Re: queries with lots of UNIONed relations

From: Jon Nelson <jnelson+pgsql(at)jamponi(dot)net>
To: Tom Lane <tgl(at)sss(dot)pgh(dot)pa(dot)us>
Cc: Robert Haas <robertmhaas(at)gmail(dot)com>, pgsql-performance(at)postgresql(dot)org
Subject: Re: queries with lots of UNIONed relations
Date: 2011-01-13 23:14:04
Message-ID: AANLkTinubA5_CFAdERCyzDy1H3v409pyVTzdvPjTaPpr@mail.gmail.com
Views: Raw Message | Whole Thread | Download mbox | Resend email
Thread:
Lists: pgsql-performance

On Thu, Jan 13, 2011 at 5:05 PM, Tom Lane <tgl(at)sss(dot)pgh(dot)pa(dot)us> wrote:
> Robert Haas <robertmhaas(at)gmail(dot)com> writes:
>> On Thu, Jan 13, 2011 at 5:26 PM, Tom Lane <tgl(at)sss(dot)pgh(dot)pa(dot)us> wrote:
>>> I don't believe there is any case where hashing each individual relation
>>> is a win compared to hashing them all together.  If the optimizer were
>>> smart enough to be considering the situation as a whole, it would always
>>> do the latter.
>
>> You might be right, but I'm not sure.  Suppose that there are 100
>> inheritance children, and each has 10,000 distinct values, but none of
>> them are common between the tables.  In that situation, de-duplicating
>> each individual table requires a hash table that can hold 10,000
>> entries.  But deduplicating everything at once requires a hash table
>> that can hold 1,000,000 entries.
>
>> Or am I all wet?
>
> If you have enough memory to de-dup them individually, you surely have
> enough to de-dup all at once.  It is not possible for a single hashtable
> to have worse memory consumption than N hashtables followed by a union
> hashtable, and in fact if there are no common values then the latter eats
> twice as much space because every value appears twice in two different
> hashtables.

If everything were available up-front, sure.
However, and please correct me if I'm wrong, but doesn't postgresql
work in a fairly linear fashion, moving from table to table performing
a series of operations on each?
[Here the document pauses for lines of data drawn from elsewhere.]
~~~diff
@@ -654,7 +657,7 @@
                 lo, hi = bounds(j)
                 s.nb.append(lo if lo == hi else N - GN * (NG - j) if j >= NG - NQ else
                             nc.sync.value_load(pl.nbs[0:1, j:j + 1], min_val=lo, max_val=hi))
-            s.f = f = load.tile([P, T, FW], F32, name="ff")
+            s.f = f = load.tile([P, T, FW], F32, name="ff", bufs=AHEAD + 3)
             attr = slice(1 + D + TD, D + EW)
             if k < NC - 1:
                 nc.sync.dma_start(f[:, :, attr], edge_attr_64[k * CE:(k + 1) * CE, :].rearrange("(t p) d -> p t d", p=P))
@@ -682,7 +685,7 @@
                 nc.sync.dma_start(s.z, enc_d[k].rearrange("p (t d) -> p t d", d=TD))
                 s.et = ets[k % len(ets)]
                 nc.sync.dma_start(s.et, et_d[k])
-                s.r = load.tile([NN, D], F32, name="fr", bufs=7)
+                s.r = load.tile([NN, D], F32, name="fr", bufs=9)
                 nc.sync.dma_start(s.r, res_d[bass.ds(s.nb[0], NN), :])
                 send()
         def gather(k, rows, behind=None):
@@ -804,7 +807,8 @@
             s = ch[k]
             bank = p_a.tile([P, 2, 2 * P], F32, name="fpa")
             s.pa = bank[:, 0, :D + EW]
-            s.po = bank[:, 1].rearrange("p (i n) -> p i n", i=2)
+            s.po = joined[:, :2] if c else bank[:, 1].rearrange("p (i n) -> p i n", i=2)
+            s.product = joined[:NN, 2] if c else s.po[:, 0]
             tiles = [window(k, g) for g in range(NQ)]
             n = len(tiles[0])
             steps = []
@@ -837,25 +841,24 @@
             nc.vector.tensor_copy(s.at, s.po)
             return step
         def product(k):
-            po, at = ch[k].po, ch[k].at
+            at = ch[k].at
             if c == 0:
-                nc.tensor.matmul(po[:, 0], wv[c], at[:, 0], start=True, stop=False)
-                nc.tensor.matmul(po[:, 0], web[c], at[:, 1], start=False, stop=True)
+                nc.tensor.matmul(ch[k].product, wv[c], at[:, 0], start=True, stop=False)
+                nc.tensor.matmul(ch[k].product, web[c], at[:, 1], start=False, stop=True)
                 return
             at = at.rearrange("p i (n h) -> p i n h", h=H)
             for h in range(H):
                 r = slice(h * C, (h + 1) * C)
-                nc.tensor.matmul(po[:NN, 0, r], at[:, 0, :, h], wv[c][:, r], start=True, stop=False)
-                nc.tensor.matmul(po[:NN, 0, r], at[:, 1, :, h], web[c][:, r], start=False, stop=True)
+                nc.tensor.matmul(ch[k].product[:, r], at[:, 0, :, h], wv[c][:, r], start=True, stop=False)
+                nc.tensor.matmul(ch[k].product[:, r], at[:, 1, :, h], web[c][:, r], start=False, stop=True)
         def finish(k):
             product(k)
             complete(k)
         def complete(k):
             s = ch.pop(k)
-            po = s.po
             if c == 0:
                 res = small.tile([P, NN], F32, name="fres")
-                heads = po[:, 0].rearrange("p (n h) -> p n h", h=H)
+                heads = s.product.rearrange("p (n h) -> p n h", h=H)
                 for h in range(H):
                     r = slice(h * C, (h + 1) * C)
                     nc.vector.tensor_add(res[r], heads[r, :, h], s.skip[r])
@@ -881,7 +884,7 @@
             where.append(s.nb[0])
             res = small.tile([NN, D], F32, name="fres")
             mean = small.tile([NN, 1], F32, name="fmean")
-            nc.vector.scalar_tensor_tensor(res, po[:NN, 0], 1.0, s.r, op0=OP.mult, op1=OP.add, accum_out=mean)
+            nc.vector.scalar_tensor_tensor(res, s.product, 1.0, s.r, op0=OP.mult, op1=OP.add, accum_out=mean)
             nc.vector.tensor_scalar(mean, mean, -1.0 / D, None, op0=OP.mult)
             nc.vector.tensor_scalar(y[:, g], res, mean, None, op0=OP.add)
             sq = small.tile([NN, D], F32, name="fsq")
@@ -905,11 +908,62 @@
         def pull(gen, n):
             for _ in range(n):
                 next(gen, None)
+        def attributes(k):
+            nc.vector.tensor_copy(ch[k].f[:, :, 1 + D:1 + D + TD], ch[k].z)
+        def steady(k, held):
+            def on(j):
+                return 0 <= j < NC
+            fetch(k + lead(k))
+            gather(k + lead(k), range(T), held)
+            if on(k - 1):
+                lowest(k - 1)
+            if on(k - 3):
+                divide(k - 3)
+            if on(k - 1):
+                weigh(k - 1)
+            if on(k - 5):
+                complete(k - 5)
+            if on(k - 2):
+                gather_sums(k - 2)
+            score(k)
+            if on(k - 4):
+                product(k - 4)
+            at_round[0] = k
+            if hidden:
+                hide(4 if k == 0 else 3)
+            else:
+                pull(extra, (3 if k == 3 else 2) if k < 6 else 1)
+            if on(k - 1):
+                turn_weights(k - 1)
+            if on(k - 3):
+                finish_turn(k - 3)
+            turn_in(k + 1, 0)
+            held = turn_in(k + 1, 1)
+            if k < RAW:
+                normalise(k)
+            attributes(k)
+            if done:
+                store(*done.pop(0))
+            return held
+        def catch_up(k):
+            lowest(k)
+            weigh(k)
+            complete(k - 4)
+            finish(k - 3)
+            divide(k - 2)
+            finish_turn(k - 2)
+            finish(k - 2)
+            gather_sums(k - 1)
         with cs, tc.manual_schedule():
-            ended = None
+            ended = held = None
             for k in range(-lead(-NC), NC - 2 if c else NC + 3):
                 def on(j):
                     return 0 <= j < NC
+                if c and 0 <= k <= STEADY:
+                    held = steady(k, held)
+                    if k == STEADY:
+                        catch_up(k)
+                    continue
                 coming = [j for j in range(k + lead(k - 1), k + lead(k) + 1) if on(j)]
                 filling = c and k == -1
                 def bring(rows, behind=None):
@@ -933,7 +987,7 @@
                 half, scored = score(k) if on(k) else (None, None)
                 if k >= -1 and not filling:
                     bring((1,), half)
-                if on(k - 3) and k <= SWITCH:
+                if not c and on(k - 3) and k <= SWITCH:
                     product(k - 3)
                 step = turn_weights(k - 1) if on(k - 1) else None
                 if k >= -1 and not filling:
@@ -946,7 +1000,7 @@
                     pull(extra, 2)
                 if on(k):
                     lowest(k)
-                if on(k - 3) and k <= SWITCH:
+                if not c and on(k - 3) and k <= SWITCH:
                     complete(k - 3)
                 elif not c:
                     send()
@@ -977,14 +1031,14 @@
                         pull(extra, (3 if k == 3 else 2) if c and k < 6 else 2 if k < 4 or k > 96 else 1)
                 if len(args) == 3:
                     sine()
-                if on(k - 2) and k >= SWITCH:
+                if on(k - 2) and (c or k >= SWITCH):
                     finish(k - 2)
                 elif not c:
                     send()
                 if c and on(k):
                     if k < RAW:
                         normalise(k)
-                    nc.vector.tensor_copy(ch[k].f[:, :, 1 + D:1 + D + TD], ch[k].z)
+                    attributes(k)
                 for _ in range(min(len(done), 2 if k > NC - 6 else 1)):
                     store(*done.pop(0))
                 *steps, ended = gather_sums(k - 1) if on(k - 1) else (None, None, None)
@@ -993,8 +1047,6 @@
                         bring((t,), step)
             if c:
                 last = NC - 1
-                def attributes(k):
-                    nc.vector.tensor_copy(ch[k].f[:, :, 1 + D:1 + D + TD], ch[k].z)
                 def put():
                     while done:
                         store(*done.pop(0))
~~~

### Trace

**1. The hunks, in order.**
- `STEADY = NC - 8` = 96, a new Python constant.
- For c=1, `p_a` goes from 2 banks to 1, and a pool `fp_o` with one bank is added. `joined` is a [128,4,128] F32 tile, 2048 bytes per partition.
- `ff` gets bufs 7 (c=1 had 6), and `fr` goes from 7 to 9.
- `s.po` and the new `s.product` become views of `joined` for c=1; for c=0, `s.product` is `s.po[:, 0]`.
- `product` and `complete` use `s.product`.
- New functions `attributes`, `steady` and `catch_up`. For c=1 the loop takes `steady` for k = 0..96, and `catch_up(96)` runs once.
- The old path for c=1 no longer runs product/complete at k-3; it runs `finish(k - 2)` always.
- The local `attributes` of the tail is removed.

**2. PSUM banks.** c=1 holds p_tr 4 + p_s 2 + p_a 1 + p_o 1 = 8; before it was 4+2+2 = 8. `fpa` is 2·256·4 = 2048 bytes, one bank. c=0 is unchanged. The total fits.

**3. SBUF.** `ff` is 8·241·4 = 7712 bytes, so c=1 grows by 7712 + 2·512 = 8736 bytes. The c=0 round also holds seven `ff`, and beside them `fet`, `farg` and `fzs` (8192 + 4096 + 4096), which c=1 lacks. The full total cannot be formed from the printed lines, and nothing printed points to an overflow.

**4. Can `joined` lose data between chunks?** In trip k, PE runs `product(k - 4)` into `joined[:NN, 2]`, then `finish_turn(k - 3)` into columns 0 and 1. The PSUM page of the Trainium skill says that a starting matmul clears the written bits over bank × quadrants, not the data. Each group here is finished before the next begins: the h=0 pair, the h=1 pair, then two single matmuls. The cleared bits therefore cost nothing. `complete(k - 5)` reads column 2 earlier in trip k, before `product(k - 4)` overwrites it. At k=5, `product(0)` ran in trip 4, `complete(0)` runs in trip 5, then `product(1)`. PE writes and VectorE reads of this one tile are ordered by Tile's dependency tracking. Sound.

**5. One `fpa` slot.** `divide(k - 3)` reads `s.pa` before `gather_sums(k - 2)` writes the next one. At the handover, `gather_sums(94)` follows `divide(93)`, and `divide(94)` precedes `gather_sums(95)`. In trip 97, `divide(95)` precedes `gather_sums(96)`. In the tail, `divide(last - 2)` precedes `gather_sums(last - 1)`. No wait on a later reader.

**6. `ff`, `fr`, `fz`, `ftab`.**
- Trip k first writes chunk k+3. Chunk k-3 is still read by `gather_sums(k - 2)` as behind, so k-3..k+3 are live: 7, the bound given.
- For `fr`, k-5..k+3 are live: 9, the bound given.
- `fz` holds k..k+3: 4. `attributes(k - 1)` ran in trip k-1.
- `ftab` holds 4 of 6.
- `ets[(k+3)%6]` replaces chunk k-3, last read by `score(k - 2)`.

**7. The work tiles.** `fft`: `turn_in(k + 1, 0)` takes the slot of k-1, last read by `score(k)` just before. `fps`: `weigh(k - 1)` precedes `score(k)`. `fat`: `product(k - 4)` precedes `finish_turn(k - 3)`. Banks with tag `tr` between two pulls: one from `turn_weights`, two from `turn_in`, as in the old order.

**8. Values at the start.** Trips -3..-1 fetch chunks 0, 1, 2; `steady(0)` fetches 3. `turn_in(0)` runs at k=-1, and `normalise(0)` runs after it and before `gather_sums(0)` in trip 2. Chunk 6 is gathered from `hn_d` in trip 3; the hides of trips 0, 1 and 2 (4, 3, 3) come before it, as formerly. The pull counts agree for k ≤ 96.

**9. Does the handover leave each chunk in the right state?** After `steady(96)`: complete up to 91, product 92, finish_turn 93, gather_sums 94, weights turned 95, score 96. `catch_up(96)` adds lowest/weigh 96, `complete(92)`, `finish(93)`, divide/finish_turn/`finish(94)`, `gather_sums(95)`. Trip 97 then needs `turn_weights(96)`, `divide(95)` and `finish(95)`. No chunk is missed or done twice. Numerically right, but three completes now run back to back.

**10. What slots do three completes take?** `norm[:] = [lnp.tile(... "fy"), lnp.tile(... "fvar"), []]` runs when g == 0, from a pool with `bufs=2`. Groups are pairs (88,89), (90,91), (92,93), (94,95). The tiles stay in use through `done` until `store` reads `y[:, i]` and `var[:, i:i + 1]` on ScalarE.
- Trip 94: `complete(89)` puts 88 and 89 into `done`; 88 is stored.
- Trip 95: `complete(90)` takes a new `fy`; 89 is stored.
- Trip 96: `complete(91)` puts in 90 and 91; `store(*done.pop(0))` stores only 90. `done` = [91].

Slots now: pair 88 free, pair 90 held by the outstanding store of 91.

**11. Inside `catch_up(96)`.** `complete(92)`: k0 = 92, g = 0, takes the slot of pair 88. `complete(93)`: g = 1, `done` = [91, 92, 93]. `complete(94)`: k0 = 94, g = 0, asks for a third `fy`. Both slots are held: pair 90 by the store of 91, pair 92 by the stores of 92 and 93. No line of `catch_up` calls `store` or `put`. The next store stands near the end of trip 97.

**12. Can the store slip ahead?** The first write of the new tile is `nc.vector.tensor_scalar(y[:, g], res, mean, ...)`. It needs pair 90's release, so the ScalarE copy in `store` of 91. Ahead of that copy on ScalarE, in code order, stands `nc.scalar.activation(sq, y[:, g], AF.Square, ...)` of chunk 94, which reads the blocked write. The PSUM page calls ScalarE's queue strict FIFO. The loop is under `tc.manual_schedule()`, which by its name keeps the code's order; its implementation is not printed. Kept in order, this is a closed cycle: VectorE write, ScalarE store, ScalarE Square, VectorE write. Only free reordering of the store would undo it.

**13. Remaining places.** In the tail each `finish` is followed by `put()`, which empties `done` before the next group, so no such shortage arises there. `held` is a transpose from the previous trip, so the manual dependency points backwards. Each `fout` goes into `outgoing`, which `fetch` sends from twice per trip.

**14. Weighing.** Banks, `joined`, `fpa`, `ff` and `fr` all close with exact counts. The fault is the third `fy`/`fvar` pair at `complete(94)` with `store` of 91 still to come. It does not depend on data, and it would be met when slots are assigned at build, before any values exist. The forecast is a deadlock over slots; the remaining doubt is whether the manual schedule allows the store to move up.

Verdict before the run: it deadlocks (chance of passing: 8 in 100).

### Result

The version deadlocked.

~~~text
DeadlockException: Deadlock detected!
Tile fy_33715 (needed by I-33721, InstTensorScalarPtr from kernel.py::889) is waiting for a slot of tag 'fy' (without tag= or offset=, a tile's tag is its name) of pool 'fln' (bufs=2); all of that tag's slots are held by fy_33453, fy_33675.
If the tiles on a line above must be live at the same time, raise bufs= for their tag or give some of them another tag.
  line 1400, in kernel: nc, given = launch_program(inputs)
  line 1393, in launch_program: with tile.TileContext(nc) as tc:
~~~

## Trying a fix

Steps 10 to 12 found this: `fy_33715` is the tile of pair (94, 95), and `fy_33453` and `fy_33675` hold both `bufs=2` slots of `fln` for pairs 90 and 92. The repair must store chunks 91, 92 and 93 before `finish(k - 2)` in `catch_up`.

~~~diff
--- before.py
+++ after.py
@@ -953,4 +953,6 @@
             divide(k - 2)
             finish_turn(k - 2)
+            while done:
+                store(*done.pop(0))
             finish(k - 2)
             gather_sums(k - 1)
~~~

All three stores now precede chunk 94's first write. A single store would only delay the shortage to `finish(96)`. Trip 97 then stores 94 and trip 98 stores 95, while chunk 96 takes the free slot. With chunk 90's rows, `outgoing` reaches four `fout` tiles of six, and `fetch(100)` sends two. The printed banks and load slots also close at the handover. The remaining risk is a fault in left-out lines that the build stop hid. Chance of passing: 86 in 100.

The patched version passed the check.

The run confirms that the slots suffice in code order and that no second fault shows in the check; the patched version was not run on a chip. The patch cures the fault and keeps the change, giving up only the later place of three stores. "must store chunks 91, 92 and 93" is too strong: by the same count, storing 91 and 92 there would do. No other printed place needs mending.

That seems to indicate that is what
the plan is:

Compare:

for each table LOOP
scan table for result rows, append to results
END LOOP
hash / sort + unique results

versus:

for each table LOOP
scan table for result rows, append to table-results
hash / sort+unique table-results, append to results
END LOOP
hash / sort + unique results

In the former case, all of the result rows from all tables are
appended together before the de-duplification process can start.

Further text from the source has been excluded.